### [Task objective]
What lines of the listing below contain the word "reciprocal"? Copy each of them out.
━━━ Records for this task
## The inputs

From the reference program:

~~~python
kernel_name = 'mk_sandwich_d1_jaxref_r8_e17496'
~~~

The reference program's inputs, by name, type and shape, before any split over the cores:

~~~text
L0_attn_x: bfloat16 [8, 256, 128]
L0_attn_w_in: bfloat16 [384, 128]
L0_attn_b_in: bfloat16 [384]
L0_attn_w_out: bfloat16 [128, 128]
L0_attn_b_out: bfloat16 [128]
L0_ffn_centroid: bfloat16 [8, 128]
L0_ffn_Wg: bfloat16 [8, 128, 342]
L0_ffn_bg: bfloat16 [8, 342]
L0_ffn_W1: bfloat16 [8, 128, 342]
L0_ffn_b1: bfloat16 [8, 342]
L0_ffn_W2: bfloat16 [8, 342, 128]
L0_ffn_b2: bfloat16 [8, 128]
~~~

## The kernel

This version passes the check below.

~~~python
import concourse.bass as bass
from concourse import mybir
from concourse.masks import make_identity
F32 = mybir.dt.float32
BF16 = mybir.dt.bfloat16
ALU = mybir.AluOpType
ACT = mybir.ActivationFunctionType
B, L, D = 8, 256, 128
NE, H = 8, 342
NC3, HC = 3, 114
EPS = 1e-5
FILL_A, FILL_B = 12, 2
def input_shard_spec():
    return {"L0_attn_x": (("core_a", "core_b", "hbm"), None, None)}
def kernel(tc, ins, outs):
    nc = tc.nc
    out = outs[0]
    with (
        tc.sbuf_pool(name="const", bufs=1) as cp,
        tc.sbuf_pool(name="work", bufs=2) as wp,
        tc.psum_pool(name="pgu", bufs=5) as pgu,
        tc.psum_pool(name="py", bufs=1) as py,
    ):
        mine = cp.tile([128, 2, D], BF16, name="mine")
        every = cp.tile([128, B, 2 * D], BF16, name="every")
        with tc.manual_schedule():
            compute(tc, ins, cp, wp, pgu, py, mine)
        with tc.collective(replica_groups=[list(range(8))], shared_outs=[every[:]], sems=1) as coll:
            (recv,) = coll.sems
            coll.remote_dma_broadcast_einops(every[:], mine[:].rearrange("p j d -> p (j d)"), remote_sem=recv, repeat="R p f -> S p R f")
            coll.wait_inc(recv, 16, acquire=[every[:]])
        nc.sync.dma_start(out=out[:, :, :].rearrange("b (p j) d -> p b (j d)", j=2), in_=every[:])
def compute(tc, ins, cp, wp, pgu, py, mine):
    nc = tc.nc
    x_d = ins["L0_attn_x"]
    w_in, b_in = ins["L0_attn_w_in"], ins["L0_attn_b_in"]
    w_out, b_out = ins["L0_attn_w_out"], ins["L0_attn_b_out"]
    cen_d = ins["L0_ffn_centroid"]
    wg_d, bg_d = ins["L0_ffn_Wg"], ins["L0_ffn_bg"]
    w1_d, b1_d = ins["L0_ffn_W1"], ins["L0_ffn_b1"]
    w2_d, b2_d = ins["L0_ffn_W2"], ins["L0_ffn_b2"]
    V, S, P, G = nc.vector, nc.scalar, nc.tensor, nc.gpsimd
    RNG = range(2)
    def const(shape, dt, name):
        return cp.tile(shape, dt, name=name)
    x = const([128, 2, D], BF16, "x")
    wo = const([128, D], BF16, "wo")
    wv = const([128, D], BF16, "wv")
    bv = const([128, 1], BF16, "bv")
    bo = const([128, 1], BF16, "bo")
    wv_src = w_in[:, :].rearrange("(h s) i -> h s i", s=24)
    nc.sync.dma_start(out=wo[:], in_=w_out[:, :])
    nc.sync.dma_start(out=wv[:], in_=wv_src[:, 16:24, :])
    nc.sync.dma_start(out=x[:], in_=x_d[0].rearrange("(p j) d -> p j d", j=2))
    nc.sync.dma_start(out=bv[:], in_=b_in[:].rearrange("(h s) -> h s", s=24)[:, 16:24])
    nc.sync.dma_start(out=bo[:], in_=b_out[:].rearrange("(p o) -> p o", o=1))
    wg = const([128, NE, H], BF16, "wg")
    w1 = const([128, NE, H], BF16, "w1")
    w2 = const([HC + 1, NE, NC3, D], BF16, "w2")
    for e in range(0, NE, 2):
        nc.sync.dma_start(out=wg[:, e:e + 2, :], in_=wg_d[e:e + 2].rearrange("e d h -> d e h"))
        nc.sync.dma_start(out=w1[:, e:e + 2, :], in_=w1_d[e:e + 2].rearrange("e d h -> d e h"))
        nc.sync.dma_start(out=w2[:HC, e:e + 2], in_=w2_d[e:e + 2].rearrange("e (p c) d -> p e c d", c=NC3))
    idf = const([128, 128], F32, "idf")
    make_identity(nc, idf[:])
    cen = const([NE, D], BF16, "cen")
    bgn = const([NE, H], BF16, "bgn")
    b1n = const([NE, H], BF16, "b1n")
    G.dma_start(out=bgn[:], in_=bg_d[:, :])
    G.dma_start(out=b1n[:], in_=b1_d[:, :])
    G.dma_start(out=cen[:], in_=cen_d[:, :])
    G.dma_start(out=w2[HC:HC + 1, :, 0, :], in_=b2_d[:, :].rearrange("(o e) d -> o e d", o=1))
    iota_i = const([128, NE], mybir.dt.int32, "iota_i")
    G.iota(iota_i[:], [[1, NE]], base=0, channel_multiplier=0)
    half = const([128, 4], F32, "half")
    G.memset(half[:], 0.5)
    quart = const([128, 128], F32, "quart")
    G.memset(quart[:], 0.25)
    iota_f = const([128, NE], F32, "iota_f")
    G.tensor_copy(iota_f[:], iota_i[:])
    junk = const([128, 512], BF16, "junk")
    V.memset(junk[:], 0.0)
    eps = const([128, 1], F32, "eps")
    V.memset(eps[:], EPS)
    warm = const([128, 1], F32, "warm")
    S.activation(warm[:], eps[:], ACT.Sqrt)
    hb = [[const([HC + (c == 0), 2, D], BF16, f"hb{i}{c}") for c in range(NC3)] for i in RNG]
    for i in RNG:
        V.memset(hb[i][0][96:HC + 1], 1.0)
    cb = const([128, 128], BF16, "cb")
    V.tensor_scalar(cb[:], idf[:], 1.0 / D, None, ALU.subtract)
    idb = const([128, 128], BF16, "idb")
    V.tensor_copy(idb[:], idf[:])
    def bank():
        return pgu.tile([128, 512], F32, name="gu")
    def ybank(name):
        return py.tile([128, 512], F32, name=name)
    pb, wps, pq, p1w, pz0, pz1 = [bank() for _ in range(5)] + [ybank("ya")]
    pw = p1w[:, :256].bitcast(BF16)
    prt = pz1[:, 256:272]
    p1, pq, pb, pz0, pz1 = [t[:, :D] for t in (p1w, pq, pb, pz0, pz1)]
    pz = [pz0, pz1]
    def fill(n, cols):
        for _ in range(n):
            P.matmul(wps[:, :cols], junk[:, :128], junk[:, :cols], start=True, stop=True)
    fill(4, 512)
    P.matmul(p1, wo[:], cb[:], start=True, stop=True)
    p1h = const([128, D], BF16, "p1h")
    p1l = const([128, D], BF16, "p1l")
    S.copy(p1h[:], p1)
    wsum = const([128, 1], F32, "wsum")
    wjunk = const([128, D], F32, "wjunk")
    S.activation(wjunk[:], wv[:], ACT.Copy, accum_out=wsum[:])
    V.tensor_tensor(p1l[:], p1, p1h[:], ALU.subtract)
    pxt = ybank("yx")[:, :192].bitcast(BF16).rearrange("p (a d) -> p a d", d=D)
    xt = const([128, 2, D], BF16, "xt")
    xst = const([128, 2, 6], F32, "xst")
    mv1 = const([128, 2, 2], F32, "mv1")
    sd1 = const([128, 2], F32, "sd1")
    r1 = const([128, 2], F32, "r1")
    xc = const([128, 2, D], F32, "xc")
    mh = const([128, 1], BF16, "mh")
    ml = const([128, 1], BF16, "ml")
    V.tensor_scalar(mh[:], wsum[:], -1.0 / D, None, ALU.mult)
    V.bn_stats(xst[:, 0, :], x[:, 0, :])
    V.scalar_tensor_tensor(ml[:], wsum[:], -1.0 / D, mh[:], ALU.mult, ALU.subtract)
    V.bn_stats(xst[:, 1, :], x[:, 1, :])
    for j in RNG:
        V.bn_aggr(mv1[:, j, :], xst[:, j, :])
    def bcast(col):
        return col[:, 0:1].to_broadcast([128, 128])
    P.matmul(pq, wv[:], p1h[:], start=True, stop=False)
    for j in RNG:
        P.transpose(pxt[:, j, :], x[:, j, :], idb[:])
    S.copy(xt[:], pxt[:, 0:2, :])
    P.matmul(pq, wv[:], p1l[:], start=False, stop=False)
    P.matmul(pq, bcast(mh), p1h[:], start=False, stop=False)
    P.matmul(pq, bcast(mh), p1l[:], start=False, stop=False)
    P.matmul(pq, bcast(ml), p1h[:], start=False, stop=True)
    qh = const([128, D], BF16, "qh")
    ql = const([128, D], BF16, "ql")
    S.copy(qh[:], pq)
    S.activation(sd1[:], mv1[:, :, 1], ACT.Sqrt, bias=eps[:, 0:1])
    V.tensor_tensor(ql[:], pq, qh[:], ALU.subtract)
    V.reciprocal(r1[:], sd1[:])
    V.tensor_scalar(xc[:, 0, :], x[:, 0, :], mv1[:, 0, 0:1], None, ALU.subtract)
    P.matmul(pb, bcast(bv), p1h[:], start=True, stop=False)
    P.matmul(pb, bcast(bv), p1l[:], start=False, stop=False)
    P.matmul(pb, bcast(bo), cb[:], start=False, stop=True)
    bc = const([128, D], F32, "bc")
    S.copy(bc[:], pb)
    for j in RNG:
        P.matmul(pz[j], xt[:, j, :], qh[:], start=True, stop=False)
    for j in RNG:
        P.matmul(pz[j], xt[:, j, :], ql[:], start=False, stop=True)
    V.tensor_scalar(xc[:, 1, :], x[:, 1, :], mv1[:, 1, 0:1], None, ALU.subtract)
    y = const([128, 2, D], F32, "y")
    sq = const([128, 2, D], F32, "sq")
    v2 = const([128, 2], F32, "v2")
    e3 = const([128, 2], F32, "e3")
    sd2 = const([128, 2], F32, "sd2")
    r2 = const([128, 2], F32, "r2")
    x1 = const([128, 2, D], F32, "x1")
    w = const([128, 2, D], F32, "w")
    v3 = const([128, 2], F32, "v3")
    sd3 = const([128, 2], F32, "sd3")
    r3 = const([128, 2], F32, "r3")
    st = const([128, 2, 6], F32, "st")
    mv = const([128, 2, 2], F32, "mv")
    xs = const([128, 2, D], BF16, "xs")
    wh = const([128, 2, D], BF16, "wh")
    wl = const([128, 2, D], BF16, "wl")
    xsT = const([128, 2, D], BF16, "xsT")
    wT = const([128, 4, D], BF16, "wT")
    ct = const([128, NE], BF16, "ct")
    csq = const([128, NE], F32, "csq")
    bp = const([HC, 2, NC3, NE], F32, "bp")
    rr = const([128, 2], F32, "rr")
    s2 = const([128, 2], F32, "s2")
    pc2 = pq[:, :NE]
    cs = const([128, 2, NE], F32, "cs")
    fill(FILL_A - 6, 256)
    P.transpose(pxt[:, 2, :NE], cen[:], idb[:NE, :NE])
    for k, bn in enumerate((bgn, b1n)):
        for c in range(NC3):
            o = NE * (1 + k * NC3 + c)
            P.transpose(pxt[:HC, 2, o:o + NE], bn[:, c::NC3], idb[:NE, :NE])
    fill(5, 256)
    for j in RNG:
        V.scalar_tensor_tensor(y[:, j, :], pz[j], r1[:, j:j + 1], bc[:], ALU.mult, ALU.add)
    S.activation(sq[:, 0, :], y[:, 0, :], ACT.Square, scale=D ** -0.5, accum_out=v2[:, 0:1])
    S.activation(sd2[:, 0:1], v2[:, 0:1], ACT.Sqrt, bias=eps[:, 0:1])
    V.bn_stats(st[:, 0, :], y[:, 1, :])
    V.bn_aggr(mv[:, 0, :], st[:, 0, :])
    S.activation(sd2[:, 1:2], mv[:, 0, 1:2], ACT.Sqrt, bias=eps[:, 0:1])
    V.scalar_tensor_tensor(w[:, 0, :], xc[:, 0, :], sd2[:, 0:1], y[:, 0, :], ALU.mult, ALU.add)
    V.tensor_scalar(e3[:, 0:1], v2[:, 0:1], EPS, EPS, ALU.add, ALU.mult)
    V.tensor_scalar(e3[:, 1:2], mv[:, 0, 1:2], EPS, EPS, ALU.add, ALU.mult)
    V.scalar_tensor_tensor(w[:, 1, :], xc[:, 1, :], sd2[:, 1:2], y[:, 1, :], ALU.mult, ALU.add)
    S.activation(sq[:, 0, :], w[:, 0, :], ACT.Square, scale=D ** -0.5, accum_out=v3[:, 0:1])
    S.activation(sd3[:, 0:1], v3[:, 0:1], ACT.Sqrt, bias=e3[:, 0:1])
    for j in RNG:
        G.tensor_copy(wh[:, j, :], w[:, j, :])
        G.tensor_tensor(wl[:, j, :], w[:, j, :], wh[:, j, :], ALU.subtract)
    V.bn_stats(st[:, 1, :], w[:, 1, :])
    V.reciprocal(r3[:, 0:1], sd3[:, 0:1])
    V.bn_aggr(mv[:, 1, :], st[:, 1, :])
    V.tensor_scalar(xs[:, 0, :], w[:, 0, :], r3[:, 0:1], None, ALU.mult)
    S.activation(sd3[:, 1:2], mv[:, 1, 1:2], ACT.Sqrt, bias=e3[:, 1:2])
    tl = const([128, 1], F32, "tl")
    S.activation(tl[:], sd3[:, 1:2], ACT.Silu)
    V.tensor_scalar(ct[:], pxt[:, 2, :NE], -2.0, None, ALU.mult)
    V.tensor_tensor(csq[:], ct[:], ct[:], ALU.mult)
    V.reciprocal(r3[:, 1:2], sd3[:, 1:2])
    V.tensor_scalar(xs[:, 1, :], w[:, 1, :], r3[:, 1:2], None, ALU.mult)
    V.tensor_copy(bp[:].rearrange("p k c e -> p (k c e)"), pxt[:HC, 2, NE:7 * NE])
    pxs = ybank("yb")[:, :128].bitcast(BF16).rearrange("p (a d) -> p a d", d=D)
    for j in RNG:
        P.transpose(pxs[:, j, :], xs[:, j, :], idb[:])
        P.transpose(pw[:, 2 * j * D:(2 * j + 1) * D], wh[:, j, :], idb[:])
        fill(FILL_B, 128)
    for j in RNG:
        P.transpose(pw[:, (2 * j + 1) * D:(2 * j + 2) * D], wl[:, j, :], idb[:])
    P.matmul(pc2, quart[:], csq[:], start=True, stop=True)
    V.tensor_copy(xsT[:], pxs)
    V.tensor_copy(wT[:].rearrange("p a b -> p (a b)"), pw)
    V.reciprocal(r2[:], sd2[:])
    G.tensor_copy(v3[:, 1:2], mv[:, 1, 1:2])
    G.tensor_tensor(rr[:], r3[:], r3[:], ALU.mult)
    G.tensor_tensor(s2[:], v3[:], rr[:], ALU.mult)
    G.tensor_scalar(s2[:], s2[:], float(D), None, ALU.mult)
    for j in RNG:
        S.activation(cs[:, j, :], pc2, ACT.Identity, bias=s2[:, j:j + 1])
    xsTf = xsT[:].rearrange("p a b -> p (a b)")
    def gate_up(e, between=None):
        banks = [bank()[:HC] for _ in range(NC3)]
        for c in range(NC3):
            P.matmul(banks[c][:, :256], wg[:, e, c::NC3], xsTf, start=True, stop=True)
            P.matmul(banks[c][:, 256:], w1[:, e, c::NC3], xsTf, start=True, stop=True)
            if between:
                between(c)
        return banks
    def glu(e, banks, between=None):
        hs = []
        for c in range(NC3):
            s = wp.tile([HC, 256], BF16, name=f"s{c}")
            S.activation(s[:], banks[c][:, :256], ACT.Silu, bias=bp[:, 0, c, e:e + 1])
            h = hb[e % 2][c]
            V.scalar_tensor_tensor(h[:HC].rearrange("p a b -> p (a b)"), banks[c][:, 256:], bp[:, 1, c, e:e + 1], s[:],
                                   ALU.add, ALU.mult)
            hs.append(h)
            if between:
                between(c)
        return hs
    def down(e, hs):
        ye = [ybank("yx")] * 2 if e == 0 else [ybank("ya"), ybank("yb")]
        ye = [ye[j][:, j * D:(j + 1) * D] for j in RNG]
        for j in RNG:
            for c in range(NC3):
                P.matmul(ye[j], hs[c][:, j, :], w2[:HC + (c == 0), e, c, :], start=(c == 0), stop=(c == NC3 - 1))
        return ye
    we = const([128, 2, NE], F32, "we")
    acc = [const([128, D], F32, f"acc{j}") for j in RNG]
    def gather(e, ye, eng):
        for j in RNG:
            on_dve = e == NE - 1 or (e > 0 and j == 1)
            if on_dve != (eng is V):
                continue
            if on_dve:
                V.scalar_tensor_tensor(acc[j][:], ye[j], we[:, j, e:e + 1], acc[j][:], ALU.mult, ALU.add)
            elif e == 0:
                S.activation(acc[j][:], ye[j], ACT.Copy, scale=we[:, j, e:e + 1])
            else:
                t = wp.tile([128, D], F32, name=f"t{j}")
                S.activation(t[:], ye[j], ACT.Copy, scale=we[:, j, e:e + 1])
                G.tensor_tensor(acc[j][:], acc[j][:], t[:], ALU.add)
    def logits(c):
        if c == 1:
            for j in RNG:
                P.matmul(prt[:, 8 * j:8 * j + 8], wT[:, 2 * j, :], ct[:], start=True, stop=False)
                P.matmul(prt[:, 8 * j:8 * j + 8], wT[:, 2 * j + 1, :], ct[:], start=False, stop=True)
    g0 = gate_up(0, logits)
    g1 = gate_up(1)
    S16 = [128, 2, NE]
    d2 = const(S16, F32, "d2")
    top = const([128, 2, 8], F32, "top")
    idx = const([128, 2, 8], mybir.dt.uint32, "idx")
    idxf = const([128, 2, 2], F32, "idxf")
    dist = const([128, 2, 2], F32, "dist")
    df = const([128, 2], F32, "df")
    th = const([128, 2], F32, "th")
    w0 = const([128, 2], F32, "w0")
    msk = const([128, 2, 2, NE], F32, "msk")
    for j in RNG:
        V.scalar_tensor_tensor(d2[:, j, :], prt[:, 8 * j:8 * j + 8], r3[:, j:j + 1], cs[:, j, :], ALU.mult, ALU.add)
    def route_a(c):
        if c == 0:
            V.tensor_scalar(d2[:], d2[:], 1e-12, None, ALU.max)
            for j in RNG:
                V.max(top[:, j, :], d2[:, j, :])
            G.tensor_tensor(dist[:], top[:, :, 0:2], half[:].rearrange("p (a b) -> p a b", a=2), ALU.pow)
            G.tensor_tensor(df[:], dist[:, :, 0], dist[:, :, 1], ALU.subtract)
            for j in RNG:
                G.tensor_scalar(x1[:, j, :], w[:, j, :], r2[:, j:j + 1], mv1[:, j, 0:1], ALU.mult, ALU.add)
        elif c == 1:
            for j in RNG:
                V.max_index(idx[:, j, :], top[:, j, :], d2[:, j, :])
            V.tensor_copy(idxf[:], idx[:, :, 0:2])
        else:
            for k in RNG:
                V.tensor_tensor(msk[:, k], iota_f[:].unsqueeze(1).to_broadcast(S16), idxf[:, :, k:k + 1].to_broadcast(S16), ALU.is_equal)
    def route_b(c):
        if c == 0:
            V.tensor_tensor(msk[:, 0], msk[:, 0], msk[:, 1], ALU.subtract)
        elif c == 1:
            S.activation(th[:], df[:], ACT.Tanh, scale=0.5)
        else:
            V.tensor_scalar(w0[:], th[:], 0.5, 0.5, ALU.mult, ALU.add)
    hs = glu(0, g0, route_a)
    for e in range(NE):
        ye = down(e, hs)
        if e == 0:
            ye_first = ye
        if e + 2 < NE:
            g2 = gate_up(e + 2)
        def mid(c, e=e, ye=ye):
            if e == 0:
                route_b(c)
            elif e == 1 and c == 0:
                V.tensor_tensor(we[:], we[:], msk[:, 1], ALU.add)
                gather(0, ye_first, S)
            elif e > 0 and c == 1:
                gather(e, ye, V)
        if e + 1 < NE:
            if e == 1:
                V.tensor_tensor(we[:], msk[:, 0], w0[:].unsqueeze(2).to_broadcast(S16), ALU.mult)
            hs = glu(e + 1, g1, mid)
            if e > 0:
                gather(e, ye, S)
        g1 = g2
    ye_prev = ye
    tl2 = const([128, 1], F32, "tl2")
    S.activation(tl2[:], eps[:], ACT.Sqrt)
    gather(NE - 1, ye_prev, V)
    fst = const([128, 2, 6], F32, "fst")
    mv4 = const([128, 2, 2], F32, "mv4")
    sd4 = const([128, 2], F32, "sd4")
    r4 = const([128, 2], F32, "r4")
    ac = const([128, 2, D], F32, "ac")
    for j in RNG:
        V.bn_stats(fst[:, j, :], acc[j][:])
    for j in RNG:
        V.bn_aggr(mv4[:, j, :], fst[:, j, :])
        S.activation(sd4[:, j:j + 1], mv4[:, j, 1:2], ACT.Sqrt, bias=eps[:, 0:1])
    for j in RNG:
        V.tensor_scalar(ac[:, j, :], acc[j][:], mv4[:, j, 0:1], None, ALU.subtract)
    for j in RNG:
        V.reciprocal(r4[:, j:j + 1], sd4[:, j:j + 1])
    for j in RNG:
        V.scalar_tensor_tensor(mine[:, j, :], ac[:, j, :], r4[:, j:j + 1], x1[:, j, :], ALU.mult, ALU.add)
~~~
━━━━━━
### [Answer space]
    V.reciprocal(r1[:], sd1[:])
    V.reciprocal(r3[:, 0:1], sd3[:, 0:1])
    V.reciprocal(r3[:, 1:2], sd3[:, 1:2])
    V.reciprocal(r2[:], sd2[:])
        V.reciprocal(r4[:, j:j + 1], sd4[:, j:j + 1])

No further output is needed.